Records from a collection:
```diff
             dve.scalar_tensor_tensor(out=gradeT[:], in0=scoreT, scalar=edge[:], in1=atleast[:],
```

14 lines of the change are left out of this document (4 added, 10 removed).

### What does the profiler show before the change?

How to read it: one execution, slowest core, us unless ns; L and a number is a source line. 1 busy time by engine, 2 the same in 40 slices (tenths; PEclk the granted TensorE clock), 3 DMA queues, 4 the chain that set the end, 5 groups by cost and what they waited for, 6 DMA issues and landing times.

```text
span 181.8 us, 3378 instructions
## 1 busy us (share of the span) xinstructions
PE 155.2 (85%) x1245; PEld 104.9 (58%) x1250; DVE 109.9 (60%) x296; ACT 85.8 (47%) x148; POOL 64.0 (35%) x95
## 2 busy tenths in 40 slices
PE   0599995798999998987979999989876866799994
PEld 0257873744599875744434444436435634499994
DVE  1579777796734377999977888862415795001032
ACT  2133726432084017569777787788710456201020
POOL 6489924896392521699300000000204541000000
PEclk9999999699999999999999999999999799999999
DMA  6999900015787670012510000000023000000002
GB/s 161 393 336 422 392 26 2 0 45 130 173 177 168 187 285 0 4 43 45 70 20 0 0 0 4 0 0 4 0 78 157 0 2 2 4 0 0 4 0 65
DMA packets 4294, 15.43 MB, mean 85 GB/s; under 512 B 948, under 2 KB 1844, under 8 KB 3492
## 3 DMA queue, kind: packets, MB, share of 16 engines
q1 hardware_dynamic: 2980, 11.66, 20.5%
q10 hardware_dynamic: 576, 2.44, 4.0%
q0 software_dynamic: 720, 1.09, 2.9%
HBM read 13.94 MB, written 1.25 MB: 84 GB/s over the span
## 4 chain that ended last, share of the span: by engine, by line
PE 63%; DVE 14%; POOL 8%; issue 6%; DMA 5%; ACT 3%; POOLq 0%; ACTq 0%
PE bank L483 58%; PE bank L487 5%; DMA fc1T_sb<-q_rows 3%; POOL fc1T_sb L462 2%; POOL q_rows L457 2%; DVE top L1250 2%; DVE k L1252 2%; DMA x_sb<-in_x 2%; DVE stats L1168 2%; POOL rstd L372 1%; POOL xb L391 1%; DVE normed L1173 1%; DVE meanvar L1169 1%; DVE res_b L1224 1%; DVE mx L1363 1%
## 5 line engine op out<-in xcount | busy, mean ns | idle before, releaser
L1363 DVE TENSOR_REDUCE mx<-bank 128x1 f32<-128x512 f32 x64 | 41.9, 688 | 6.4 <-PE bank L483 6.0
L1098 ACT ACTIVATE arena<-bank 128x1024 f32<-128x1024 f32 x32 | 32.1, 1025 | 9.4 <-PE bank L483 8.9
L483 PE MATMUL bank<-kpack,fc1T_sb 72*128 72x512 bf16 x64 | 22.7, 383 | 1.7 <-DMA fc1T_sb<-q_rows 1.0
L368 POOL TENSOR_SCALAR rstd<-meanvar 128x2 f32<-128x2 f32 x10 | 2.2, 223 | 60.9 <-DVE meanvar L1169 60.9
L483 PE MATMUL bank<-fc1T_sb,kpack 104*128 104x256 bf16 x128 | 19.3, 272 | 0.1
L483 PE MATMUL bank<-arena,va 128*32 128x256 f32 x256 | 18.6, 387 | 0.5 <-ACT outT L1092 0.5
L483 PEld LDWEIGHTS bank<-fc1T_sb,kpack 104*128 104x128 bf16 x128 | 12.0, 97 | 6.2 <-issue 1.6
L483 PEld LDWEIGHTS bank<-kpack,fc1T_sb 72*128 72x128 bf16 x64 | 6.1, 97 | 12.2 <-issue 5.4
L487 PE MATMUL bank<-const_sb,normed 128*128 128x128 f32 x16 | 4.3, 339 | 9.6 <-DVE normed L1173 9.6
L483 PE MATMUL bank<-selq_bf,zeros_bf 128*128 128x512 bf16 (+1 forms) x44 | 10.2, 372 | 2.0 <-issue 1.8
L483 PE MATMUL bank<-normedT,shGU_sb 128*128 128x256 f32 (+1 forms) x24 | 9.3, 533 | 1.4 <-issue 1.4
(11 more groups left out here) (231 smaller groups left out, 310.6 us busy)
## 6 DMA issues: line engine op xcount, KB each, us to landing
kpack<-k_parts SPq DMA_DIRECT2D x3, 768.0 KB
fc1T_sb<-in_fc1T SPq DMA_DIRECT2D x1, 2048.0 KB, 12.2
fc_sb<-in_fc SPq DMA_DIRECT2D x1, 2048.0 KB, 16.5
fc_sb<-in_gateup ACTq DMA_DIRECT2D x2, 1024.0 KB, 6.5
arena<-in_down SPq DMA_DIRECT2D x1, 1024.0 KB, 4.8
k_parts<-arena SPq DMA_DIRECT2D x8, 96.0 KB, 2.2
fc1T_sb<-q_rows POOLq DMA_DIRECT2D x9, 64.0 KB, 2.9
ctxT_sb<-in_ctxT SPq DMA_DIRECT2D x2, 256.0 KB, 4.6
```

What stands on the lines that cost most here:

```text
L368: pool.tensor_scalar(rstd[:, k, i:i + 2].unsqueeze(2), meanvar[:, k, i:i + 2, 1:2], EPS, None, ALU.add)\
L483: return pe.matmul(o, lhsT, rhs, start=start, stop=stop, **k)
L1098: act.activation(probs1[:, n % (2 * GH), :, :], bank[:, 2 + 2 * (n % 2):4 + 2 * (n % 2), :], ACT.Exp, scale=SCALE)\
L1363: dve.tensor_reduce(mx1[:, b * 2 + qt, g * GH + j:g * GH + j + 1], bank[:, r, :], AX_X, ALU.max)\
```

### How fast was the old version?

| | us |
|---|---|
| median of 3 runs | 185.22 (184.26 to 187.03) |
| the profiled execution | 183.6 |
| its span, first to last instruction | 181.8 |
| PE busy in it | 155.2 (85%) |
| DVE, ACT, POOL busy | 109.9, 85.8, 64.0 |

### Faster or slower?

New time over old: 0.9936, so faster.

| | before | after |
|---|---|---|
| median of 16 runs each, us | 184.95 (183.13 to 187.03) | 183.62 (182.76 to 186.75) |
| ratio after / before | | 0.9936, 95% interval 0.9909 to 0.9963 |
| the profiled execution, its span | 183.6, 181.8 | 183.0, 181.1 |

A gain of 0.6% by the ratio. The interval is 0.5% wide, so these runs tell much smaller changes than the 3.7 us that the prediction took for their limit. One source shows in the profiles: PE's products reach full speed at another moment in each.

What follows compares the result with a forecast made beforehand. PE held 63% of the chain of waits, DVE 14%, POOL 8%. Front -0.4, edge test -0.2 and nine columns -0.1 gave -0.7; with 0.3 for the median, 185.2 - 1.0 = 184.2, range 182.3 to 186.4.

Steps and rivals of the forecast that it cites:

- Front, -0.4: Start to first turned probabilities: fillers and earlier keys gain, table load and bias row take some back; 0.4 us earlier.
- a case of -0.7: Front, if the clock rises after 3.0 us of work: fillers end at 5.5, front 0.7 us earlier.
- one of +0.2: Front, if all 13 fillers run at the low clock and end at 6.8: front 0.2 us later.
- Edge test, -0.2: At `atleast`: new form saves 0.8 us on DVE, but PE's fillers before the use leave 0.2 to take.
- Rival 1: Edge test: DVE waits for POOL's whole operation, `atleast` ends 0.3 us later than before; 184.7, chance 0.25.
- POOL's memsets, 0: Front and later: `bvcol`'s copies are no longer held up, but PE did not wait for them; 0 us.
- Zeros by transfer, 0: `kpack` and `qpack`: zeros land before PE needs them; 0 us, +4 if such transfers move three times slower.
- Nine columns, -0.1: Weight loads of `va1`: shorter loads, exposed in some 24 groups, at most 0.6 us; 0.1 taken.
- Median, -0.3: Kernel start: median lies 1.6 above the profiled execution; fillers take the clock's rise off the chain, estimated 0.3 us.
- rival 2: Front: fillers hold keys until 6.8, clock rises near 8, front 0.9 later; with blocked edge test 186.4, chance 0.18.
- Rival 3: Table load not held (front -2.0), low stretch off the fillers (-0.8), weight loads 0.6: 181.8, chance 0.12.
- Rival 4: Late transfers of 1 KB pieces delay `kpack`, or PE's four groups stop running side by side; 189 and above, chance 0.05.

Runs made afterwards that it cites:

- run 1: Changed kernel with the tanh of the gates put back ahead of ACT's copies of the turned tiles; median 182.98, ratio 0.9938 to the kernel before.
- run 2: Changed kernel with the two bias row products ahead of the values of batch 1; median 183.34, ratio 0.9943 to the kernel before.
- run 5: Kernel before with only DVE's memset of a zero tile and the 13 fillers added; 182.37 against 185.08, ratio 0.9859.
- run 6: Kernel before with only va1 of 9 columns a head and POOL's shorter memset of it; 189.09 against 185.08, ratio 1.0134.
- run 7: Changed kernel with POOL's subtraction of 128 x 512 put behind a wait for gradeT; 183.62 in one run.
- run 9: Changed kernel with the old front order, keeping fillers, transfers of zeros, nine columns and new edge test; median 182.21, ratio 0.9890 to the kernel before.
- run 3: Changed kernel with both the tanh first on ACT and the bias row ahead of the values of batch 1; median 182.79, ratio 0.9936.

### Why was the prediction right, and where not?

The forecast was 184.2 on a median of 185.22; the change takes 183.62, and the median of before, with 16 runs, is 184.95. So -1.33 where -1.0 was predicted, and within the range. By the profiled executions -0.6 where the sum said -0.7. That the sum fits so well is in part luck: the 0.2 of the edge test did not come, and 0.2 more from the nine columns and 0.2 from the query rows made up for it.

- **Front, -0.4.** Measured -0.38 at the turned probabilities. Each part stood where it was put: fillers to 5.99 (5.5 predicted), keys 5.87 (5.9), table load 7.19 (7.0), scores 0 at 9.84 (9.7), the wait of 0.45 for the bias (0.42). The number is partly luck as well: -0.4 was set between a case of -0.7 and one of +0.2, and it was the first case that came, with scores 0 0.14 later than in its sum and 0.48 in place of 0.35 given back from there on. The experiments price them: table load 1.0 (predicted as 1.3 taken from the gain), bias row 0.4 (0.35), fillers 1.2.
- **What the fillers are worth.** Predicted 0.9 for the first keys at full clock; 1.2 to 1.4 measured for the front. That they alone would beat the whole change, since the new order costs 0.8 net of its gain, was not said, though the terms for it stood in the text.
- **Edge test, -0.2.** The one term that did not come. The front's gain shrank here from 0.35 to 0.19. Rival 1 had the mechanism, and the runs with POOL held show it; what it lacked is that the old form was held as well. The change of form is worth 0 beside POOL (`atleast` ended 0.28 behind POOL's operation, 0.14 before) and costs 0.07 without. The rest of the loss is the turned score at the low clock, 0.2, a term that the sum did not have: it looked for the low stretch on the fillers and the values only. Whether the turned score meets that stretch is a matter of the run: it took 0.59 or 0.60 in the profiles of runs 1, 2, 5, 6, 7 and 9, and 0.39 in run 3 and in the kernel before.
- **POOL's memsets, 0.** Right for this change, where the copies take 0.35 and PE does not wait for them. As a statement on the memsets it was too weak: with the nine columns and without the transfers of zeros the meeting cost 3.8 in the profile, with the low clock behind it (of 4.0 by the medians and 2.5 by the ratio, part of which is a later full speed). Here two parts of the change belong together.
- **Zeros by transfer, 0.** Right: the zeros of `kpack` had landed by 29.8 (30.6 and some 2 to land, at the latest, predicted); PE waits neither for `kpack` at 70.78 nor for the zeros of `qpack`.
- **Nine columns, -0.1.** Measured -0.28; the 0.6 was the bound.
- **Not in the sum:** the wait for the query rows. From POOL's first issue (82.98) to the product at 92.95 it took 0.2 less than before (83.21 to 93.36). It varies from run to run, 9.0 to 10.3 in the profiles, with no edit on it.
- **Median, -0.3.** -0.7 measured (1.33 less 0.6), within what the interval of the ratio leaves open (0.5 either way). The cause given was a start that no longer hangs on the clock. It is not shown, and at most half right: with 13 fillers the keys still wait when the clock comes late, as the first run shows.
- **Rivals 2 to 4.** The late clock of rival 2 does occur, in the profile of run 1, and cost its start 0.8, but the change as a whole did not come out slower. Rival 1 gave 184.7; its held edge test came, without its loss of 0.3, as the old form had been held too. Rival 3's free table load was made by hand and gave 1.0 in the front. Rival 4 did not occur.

* * *

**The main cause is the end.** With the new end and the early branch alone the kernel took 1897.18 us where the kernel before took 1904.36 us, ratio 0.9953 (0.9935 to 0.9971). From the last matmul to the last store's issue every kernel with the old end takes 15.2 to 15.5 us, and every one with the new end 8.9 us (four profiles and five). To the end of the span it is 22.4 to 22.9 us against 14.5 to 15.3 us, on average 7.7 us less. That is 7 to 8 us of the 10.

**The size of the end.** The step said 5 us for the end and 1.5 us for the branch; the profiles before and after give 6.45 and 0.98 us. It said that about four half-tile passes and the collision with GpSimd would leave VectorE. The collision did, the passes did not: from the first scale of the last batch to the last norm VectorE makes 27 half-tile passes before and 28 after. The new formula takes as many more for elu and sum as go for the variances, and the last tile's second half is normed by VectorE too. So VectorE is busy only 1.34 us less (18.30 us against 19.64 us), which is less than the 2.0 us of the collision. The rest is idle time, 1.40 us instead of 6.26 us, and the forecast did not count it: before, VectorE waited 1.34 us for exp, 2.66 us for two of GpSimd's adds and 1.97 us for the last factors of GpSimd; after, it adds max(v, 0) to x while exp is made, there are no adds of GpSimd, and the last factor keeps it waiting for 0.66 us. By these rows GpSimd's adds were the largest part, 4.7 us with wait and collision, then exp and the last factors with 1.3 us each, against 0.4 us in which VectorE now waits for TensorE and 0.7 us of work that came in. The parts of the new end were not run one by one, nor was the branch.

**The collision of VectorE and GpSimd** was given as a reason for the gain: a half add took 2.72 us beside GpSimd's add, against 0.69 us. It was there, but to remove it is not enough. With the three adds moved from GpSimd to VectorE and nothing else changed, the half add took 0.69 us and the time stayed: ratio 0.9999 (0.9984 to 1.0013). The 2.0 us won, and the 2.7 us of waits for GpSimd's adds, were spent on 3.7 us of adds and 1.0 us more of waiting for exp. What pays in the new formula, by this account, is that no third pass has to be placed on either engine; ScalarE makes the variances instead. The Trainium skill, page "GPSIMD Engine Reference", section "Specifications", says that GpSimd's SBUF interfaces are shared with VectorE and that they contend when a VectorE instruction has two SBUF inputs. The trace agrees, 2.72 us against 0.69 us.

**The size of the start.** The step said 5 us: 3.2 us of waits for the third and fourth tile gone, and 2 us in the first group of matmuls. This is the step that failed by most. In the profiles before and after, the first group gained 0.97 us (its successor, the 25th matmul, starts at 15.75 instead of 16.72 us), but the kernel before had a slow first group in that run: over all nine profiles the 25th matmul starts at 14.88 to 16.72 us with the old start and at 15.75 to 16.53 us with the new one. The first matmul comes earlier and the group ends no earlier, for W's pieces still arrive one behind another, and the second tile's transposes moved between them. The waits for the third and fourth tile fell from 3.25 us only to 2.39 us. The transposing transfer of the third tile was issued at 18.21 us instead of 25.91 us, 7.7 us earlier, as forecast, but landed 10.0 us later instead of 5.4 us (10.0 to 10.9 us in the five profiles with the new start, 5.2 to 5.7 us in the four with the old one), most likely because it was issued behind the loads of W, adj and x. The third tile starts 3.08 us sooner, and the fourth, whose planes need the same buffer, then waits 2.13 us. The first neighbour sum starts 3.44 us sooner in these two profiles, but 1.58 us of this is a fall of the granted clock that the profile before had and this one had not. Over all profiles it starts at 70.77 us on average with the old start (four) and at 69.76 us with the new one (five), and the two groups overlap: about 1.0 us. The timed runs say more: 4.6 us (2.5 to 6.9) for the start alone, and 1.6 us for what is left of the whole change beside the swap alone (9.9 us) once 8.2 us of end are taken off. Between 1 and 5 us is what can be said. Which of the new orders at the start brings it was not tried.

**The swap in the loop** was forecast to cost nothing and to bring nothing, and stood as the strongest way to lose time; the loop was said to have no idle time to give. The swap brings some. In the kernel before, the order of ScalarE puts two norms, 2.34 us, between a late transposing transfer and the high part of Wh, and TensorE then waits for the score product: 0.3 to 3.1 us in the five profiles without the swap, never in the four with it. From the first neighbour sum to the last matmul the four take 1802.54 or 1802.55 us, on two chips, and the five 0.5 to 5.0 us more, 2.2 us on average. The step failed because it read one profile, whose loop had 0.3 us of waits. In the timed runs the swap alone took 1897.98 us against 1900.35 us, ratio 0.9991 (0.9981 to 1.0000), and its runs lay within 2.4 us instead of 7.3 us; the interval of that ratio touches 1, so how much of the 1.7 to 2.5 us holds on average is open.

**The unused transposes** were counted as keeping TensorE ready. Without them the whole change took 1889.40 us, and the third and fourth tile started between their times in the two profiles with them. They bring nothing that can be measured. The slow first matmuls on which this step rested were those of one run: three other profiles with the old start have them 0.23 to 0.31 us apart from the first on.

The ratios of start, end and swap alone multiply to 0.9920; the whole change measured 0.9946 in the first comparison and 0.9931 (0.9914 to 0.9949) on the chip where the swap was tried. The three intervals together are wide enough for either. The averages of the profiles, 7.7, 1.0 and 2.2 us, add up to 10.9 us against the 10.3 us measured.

---

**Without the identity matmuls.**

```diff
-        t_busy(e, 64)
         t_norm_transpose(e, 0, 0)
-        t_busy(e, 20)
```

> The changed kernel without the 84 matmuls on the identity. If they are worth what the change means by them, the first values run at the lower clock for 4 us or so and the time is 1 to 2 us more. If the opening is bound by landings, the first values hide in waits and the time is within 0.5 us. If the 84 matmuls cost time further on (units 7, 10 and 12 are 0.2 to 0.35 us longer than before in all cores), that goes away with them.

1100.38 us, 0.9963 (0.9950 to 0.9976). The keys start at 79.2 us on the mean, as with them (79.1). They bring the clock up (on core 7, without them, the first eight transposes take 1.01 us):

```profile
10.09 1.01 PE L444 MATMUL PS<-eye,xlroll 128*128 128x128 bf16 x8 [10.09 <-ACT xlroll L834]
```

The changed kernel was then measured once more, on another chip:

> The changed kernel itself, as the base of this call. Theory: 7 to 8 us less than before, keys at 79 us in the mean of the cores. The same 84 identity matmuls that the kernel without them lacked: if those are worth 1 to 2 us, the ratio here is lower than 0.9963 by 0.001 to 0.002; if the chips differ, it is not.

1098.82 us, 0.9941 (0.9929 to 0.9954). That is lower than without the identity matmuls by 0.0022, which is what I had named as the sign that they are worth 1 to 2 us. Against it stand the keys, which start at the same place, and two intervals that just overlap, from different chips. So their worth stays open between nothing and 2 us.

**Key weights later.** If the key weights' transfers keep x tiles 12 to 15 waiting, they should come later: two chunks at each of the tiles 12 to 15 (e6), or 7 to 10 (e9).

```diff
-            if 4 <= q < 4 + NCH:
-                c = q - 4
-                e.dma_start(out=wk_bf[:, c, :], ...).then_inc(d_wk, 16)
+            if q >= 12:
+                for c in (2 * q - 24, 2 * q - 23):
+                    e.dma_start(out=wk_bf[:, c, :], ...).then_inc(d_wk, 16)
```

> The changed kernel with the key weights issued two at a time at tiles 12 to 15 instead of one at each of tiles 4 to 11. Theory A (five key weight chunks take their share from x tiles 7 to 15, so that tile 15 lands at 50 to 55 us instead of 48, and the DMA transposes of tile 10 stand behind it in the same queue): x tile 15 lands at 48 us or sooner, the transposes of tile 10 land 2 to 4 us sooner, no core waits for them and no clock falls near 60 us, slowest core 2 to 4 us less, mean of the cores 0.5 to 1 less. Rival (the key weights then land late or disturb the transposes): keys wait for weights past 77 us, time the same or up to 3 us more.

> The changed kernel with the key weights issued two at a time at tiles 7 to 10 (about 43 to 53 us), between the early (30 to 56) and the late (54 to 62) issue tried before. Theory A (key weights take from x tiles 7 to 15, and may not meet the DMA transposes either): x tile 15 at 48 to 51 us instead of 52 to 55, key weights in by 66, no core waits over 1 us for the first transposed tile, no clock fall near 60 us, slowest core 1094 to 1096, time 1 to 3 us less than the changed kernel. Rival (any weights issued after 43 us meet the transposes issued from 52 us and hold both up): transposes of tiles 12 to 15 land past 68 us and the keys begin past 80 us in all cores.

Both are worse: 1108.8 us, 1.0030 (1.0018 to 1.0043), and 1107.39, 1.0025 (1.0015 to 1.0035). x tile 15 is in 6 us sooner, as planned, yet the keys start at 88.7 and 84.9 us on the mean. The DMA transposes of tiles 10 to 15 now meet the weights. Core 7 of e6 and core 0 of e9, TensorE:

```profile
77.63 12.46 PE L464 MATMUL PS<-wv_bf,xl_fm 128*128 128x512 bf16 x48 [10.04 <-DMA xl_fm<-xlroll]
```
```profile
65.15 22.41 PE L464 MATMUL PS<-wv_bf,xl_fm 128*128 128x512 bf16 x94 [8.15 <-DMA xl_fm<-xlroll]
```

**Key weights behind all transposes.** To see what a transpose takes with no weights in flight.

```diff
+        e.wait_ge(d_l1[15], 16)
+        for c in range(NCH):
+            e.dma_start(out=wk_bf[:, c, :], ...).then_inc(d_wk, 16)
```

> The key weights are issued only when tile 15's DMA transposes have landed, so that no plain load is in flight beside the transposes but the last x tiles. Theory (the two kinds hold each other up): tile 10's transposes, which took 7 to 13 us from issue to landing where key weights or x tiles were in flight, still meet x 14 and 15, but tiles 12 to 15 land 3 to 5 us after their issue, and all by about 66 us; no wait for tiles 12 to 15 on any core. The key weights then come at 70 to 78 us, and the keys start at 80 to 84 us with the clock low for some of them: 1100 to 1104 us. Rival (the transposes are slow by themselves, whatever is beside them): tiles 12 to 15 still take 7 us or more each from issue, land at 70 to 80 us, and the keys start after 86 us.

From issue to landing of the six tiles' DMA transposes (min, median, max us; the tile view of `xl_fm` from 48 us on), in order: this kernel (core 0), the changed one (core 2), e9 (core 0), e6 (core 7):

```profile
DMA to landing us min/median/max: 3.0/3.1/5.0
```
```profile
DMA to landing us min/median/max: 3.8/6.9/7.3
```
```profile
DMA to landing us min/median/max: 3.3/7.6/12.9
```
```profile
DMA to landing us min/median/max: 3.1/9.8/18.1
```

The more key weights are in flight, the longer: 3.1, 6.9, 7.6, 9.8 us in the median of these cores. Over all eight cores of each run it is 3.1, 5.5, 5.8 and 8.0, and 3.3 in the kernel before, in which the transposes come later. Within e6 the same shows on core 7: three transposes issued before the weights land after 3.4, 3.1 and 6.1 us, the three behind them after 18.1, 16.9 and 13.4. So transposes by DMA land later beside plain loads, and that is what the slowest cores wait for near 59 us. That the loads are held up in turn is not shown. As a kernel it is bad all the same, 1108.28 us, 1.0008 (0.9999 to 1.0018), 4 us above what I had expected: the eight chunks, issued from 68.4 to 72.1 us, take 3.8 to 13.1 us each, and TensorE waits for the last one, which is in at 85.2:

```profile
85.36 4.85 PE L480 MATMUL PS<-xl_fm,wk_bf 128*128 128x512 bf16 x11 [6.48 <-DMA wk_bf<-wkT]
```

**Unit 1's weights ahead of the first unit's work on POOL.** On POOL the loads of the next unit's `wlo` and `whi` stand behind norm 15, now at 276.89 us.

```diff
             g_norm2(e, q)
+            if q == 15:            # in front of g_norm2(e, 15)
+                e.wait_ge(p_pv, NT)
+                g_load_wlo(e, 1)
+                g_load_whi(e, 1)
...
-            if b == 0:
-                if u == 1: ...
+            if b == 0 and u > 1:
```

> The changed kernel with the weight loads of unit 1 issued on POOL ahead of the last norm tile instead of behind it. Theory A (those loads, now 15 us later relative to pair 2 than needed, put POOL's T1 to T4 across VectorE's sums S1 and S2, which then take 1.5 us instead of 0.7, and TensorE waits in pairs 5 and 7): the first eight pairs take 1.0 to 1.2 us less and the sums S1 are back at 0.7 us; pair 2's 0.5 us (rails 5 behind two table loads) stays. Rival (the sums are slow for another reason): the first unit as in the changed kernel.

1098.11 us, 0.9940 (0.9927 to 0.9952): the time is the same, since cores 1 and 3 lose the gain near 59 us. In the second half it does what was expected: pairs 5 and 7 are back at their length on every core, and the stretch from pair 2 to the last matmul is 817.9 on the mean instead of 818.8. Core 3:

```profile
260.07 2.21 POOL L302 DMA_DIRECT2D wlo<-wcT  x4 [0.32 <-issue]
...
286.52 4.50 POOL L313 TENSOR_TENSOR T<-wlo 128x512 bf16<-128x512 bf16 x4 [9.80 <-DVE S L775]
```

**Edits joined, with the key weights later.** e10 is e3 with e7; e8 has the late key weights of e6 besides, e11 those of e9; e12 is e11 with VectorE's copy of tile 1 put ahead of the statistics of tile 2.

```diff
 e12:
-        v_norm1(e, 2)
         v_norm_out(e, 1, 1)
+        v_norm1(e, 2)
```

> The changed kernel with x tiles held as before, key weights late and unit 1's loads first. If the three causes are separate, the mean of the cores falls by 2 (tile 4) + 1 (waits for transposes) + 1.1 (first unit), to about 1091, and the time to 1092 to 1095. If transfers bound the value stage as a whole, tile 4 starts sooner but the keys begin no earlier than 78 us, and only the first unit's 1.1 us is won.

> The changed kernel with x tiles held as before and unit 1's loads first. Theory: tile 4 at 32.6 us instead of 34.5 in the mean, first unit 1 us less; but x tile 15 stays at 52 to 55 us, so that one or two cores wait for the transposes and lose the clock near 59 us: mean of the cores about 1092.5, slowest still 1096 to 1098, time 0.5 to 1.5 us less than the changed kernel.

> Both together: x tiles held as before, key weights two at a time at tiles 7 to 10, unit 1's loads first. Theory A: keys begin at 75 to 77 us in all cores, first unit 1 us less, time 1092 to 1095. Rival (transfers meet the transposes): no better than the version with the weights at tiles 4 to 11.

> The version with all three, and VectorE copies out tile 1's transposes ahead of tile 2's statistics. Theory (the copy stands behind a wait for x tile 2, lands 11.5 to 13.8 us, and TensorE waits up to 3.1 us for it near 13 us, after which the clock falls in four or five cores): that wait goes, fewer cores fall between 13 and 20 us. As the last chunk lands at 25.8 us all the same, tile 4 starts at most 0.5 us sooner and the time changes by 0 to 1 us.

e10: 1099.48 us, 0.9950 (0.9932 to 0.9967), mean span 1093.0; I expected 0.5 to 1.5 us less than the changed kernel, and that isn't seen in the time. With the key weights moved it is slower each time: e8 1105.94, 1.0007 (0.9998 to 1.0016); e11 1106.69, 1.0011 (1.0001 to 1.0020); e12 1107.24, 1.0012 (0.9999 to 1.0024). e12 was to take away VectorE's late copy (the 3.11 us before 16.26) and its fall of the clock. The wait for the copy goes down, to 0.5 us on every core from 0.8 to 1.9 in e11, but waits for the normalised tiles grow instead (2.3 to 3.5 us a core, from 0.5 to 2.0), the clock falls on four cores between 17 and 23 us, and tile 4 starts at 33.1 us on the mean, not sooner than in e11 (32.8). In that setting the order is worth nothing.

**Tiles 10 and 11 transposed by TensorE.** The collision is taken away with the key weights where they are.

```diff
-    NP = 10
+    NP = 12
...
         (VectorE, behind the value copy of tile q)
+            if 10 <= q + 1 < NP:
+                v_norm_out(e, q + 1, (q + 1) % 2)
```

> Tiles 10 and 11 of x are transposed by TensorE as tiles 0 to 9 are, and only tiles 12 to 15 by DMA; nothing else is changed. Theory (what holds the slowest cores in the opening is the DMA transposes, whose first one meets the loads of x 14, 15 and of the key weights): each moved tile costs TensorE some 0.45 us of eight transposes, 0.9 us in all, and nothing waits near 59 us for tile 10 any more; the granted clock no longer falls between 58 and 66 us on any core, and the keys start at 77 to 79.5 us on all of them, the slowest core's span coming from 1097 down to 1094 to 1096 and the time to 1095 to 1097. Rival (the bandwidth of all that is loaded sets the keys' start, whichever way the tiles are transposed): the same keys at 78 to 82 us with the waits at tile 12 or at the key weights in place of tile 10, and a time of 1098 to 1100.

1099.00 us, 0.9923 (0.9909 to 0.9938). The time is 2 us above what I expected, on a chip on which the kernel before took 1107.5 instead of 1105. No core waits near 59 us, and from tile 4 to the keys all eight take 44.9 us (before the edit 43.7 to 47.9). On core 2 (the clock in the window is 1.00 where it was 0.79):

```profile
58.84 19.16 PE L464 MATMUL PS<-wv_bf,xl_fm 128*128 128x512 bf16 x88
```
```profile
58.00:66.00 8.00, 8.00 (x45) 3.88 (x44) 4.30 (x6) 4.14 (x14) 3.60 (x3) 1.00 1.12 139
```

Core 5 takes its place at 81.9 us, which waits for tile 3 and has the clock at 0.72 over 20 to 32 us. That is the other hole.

▶ [TASK GOAL]
Give back precisely the lines above that start at the line containing "execution | 183.6 |" and end at the line containing "to 186.75) |", inclusive. No other lines belong in the output.

▶ [RESULT]
| the profiled execution | 183.6 |
| its span, first to last instruction | 181.8 |
| PE busy in it | 155.2 (85%) |
| DVE, ACT, POOL busy | 109.9, 85.8, 64.0 |

### Faster or slower?

New time over old: 0.9936, so faster.

| | before | after |
|---|---|---|
| median of 16 runs each, us | 184.95 (183.13 to 187.03) | 183.62 (182.76 to 186.75) |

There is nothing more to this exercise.